The PSRC must develop quantitative and qualitative performance measures for monitoring the transferred development rights and local infrastructure project areas created under this act. The performance measures must address conservation of agricultural and forest land of long-term commercial significance within the eligible counties, redevelopment of underutilized or blighted urban areas, job creation or other measures of increased business activity, creation of compact communities within the receiving cities, and state financial benefit derived from local infrastructure project areas.

Eligible counties and sponsoring cities must report on these performance measures to Commerce twice a year. Commerce must compile the performance measure information and post it on its website. Twice a year, Commerce must report to sponsoring cities, the Treasurer, and the Office of Financial Management the performance measure information addressing the state financial benefit derived from local infrastructure project areas. Commerce may adopt rules it considers necessary for the administration of the local infrastructure project areas provisions.

Appropriation: None.

Fiscal Note: Available.

Committee/Commission/Task Force Created: No.

Effective Date: Ninety days after adjournment of session in which bill is passed.

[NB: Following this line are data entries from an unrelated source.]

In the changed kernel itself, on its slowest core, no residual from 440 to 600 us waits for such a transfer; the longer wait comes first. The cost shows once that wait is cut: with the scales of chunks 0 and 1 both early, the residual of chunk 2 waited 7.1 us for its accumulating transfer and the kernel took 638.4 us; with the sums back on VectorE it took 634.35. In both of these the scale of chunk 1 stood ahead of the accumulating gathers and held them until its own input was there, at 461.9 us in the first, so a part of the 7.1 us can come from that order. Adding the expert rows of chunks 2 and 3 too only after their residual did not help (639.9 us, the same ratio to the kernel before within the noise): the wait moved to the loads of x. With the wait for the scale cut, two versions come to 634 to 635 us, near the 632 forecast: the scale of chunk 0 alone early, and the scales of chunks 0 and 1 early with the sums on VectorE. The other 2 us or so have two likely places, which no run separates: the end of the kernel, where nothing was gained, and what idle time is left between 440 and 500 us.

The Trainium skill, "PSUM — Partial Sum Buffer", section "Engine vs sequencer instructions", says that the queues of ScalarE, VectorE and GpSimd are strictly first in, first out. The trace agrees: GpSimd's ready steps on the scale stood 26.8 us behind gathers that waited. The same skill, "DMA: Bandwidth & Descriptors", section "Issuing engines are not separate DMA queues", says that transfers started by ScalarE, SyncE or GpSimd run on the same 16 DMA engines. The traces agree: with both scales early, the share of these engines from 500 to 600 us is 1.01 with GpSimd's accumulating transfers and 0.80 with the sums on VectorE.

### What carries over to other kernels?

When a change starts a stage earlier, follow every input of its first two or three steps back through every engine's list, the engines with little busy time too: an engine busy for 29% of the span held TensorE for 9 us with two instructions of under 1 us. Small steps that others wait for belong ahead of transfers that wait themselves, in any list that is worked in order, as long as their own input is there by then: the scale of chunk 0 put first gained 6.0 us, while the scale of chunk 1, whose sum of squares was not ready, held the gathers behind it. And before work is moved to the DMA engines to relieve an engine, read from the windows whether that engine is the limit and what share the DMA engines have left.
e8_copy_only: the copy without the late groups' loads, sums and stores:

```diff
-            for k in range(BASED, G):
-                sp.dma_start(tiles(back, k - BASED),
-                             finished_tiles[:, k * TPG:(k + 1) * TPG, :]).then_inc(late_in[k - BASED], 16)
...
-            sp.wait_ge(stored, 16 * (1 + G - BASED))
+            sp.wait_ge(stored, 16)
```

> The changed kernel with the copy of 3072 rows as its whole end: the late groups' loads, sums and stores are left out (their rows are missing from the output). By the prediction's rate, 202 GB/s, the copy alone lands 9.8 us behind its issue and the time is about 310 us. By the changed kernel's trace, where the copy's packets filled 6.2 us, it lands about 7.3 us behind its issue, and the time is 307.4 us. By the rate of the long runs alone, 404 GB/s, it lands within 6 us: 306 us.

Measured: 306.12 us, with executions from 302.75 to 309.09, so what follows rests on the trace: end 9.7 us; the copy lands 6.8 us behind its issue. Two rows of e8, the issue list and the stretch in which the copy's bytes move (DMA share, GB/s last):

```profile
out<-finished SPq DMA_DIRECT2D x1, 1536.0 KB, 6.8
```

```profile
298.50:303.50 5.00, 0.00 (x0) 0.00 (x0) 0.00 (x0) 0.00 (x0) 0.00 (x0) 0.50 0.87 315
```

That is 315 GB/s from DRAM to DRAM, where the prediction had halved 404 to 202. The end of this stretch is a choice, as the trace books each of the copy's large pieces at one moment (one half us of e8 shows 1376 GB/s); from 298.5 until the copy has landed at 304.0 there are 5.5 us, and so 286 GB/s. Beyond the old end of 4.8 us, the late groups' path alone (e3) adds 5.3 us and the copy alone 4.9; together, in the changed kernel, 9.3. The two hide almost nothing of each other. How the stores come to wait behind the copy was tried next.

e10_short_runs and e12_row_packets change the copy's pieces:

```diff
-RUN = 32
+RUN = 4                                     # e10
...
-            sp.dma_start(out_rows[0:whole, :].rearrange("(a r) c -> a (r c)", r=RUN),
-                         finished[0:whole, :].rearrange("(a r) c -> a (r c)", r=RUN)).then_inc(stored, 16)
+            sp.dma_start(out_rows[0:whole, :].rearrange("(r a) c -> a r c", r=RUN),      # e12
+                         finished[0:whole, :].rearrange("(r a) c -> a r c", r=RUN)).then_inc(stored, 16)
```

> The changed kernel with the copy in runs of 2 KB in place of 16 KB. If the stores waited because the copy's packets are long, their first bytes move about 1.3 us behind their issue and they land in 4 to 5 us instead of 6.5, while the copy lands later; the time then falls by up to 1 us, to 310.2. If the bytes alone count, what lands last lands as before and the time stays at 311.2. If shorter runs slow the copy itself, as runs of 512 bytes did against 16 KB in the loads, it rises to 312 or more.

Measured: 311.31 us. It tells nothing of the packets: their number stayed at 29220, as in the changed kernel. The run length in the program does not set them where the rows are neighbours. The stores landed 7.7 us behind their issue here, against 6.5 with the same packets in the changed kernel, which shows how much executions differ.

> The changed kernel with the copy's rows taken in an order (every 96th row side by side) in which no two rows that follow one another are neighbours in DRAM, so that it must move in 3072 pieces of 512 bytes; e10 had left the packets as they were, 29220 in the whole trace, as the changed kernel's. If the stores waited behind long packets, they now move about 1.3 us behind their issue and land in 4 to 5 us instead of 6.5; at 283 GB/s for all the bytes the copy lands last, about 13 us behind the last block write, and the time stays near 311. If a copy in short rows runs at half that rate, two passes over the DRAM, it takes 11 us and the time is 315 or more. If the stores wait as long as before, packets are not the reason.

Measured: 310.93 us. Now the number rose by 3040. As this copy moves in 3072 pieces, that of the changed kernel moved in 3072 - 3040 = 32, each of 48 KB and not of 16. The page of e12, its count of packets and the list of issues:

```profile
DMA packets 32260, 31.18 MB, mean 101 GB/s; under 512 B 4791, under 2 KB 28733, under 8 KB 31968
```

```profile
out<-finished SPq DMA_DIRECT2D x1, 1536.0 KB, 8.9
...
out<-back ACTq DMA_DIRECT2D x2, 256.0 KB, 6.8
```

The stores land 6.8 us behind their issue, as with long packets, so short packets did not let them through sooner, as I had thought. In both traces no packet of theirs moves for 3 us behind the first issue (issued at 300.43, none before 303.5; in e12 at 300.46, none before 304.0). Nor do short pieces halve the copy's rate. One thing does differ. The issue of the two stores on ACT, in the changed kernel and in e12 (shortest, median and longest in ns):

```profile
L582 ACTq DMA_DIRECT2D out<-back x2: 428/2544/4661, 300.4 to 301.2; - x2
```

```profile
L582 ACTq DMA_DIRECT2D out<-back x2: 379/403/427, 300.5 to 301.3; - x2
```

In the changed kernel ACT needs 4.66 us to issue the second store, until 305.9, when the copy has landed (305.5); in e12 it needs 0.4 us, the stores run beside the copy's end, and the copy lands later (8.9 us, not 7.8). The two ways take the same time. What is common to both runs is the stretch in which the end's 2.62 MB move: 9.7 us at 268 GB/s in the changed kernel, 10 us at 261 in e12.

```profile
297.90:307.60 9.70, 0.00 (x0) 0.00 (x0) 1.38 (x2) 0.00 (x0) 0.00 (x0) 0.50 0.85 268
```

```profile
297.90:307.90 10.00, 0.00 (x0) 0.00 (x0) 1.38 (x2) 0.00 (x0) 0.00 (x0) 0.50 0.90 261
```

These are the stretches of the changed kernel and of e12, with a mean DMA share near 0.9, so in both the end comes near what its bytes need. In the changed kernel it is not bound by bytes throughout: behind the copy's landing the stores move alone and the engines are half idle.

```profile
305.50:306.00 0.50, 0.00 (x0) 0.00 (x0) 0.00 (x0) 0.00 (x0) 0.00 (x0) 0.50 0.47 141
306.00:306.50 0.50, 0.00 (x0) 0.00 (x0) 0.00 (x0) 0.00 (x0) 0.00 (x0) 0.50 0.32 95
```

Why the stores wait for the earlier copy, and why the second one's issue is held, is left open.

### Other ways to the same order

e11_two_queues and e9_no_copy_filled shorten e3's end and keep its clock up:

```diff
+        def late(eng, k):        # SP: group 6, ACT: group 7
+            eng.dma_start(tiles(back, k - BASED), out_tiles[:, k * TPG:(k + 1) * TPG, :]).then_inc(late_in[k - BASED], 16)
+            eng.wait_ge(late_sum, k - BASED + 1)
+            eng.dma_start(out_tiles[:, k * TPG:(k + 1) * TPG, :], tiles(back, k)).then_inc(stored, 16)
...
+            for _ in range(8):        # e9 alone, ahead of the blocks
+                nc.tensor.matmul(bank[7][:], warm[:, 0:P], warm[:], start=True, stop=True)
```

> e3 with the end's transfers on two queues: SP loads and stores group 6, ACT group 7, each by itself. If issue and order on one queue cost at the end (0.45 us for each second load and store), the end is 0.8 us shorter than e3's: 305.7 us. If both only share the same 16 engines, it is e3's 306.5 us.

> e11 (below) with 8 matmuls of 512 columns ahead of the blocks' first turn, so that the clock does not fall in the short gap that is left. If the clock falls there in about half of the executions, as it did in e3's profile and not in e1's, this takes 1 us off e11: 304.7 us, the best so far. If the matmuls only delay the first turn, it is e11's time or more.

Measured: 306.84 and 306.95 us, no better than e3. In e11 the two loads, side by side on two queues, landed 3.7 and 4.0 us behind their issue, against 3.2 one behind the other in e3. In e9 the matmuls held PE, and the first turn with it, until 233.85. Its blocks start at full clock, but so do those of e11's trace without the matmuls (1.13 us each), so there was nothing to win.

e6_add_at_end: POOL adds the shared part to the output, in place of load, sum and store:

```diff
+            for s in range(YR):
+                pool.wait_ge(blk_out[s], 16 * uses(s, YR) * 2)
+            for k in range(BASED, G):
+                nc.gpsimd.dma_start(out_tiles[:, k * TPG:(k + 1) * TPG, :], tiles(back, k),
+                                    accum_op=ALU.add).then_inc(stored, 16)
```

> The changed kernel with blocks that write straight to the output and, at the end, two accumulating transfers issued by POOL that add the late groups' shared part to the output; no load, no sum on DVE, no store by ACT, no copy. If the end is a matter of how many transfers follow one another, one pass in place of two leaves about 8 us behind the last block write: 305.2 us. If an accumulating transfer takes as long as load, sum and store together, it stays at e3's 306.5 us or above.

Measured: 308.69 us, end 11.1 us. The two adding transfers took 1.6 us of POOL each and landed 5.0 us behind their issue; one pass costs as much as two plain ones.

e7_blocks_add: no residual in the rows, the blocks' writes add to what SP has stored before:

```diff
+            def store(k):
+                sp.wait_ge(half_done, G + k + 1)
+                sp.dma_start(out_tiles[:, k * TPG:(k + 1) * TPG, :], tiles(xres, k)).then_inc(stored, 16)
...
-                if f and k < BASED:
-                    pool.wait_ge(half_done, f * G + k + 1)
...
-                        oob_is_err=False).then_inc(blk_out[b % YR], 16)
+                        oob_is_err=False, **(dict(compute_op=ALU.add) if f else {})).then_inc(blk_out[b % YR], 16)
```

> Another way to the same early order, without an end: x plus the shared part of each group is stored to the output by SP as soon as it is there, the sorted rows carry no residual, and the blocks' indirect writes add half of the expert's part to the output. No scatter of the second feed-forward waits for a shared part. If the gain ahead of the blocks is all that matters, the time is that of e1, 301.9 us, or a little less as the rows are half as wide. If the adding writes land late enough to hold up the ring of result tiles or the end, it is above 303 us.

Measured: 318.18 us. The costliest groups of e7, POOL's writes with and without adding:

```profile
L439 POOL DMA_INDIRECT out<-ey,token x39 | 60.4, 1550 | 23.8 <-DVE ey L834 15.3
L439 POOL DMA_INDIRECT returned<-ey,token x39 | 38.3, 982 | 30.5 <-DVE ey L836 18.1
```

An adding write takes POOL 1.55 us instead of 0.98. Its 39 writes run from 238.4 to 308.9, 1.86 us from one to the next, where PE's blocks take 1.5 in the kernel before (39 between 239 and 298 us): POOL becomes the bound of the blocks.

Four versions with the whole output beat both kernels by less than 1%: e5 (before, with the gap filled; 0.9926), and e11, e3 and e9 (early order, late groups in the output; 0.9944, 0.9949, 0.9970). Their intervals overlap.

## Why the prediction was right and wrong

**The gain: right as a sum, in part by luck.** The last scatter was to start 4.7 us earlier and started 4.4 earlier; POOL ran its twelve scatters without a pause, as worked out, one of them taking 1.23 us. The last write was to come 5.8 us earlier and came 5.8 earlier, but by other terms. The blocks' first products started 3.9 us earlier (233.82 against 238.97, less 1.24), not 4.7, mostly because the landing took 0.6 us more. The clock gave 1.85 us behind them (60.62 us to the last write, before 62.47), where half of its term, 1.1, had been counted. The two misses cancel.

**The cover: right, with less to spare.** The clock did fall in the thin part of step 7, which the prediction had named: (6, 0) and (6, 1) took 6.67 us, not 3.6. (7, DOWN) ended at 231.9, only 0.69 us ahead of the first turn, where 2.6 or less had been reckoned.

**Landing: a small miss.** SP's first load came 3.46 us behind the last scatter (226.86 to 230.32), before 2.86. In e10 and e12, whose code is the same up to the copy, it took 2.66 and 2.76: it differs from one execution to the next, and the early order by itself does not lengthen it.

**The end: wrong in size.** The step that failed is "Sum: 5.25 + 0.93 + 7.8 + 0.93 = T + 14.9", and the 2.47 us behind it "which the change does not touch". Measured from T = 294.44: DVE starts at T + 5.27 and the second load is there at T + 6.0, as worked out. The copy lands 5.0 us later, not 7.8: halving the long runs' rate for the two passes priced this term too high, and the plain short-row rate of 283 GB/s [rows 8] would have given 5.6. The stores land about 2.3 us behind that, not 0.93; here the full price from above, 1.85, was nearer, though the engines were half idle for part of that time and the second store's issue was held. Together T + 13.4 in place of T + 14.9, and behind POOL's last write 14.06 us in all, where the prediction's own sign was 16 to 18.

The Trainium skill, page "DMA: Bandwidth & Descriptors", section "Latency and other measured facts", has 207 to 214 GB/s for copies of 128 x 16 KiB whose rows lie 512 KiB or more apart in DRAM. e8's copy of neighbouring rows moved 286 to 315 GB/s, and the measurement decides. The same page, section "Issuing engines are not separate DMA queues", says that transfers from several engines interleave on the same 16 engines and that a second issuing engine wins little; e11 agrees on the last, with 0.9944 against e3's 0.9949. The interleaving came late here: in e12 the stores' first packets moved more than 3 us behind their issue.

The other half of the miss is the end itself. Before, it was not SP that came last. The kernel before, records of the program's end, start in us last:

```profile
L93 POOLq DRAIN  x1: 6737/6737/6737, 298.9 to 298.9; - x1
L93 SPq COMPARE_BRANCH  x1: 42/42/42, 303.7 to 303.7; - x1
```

Staff Summary of Public Testimony: PRO: This bill applies to King, Pierce, and Snohomish counties. In the face of sprawl, there must be protection of rural lands, and this bill is designed to do that. This bill provides cities with a new local infrastructure financing tool that will help meet the demands for public infrastructure. This bill will promote smart growth. This bill provides an innovative approach that is needed to limit sprawl. Farm and forest land owners can realize their development value but still be able to farm their land. TDR programs have worked, but this bill will scale the TDR programs around Puget Sound. The costs of rural development is much higher than the costs of urban development on the local jurisdictions. This bill provides cities with critical infrastructure financing. This bill provides a creative idea of protecting resource lands in the rural areas and providing funding for infrastructure in the urban areas. This bill does not provide any state funding. This program will offer cities a new local financing tool to meet existing and future infrastructure needs in exchange for working together to absorb development potential through the transfer of developments rights from the surrounding natural and working landscapes. This legislation has brought together a diverse coalition to support this proposal. TDR programs are critical to ensure forestry is maintained in the Puget Sound region. This bill will create jobs, create livable communities, and protect 500,000 acres of farms and forestry.

CON: This bill will effect port districts in Seattle, Tacoma, Everett, and Edmonds. This bill authorizes tax increment financing in a somewhat complex mechanism of transferring development rights from rural lands to urban lands. It does it by capturing the increased property tax capacity of cities, counties, and port districts. Port districts align their tax revenues with their economic priorities, which tend to be job creating types of infrastructure, including transportation infrastructure.

OTHER: There is concern about gentrification with this bill. There needs to be a stronger connection between development rights and affordable housing. It is important to make sure that low income folks do not get priced out of communities that this bill would improve.

Persons Testifying: PRO: Senator White, prime sponsor; Connie Brown, Tacoma Pierce County Affordable Housing; Harry Hoffman, Housing Development Consortium of Seattle and King County; Kim Herman, House Finance Commission; April Putney, Futurewise; Dave Williams, Association of Washington Cities; Jeanette McKague, Washington Realtors; Darren Greve, King County; Mark Doumit, Washington Forest Protection Association; Gene Duvernay, Cascade Land Conservancy; Scott Hildebrand, Master Home Builders of King and Snohomish Counties.

CON: Eric Johnson, Washington Public Ports Association.

OTHER: Nick Federici, Washington Low Income Housing Alliance.